Malaria is very much but not exclusively a disease of the poor, and is made much worse by war and unrest. To control malaria a range of economic, social, political and scientific hurdles will need to be overcome. Although part of the solution may be the development of new drugs and vaccines, the use of insecticide-impregnated bednets or new ways to control mosquitoes, and the effective delivery and use of pre-existing methods are essential. The solution to the problem of malaria cannot be imposed from outside. In the first part of the last century malaria control was an integral part of the pursuit of economic and commercial interests of the colonial powers. Now, there is a need for local solutions that require skilled and well-funded researchers, and an informed public in Africa. Control of the problem must be led by the countries and the communities that malaria affects.
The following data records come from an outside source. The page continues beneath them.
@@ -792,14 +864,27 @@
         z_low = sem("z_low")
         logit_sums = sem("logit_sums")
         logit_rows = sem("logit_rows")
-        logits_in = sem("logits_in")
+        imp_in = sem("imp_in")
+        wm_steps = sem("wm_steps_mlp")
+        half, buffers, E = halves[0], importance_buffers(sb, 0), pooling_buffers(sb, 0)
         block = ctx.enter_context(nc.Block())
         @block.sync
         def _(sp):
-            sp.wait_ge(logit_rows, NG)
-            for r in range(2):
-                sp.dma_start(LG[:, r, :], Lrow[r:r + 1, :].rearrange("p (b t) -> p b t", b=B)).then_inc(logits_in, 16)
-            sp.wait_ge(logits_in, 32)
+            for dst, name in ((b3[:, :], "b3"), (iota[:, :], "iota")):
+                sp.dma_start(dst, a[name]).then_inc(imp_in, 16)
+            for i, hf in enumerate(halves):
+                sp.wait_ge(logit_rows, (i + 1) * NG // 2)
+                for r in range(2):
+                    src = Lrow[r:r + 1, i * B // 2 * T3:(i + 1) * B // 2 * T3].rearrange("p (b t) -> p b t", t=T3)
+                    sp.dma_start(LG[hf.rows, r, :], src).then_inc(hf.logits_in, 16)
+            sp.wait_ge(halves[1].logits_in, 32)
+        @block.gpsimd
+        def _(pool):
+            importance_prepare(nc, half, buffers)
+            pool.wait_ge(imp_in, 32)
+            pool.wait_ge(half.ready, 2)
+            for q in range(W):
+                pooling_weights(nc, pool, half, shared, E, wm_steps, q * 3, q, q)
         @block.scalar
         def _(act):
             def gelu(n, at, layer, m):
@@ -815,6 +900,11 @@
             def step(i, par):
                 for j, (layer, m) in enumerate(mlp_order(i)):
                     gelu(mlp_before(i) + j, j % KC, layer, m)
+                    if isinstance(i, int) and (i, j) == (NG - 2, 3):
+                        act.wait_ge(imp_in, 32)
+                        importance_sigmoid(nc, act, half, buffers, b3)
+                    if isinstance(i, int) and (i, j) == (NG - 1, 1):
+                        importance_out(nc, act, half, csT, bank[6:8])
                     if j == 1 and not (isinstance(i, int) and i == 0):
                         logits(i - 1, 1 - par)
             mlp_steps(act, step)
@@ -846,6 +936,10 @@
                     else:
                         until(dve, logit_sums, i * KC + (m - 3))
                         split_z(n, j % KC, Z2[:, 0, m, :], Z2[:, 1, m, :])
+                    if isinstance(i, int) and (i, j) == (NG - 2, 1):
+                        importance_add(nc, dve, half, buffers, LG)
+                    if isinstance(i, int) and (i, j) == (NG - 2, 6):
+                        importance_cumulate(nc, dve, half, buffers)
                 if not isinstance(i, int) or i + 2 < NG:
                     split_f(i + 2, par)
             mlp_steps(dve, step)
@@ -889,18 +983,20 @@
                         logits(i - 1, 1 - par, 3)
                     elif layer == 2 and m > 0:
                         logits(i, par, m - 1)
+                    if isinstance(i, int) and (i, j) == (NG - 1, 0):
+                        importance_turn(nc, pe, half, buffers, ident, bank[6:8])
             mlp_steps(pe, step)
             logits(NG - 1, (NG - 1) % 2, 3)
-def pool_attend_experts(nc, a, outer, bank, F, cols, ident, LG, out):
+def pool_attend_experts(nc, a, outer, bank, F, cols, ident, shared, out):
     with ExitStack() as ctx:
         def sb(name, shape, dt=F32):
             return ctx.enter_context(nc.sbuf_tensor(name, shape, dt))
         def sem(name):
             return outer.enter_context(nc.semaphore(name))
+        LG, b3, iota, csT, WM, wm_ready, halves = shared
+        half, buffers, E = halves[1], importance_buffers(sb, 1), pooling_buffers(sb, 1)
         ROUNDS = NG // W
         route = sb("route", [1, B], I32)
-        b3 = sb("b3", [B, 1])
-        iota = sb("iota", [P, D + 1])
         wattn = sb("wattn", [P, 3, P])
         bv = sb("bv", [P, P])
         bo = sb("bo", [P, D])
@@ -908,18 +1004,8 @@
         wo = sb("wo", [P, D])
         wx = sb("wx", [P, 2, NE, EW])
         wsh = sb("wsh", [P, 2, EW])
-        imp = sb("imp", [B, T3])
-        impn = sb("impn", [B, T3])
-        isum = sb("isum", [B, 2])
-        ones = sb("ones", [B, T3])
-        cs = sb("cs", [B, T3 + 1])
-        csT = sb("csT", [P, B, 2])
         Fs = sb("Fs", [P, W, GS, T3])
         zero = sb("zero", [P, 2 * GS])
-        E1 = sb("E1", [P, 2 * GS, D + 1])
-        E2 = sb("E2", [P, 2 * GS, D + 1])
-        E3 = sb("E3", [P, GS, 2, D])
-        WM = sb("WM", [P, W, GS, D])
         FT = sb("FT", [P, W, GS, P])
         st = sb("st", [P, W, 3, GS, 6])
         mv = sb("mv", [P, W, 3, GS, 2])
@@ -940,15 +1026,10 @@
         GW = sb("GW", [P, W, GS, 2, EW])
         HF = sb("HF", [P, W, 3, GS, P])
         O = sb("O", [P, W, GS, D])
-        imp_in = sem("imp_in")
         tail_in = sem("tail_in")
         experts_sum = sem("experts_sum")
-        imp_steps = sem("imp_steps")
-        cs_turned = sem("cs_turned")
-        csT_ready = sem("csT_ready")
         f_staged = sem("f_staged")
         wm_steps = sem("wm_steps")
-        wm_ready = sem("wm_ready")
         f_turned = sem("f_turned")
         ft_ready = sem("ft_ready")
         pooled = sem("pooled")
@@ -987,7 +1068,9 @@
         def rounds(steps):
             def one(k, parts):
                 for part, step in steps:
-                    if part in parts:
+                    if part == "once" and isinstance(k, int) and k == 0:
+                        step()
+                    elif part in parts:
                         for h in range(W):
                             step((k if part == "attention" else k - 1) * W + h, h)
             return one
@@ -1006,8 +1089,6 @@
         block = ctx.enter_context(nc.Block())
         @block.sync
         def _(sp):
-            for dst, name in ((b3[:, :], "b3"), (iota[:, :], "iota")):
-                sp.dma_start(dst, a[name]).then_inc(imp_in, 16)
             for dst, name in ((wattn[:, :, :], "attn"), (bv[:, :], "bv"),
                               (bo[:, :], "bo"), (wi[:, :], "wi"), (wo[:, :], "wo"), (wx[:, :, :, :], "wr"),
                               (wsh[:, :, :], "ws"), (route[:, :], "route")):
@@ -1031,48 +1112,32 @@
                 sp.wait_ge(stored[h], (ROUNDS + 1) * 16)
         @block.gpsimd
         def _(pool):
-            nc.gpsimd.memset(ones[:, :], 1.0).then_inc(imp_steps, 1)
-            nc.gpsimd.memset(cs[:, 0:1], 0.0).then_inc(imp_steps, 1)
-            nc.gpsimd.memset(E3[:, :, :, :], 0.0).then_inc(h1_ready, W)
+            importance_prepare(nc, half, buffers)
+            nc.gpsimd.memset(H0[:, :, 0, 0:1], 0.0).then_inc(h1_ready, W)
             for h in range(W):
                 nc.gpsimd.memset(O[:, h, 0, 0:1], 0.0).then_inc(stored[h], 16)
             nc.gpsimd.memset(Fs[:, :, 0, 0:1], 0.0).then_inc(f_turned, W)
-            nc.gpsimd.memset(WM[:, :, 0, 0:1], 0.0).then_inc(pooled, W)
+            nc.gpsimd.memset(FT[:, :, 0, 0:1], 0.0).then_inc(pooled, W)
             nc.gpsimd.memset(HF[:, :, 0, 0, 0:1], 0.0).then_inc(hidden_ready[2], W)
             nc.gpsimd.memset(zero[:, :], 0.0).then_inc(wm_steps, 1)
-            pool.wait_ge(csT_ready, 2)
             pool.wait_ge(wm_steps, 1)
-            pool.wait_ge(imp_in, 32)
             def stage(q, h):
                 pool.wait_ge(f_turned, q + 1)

In ten years time the best research will be carried out globally, not just in the labs of North America, Europe, or Australia. As one of the first steps in this direction to create, restore and build the necessary infrastructure and to train the next generation of researchers, the Multilateral Initiative on Malaria, established after a landmark meeting in Dakar in 1997, is attempting to fulfil these needs.
In Nigeria a new democracy is a new beginning. Optimism for change abounds but fault lines in society are revealed by the new freedoms and threaten progress. Malaria is very much a problem of poverty, environmental destruction and abuse of natural resources. Only by respect of the individuals and the chance to engage and develop their full potential will it be possible to control the problem of malaria, and improve their quality of life. The children of Igbo-Ora deserve the chance.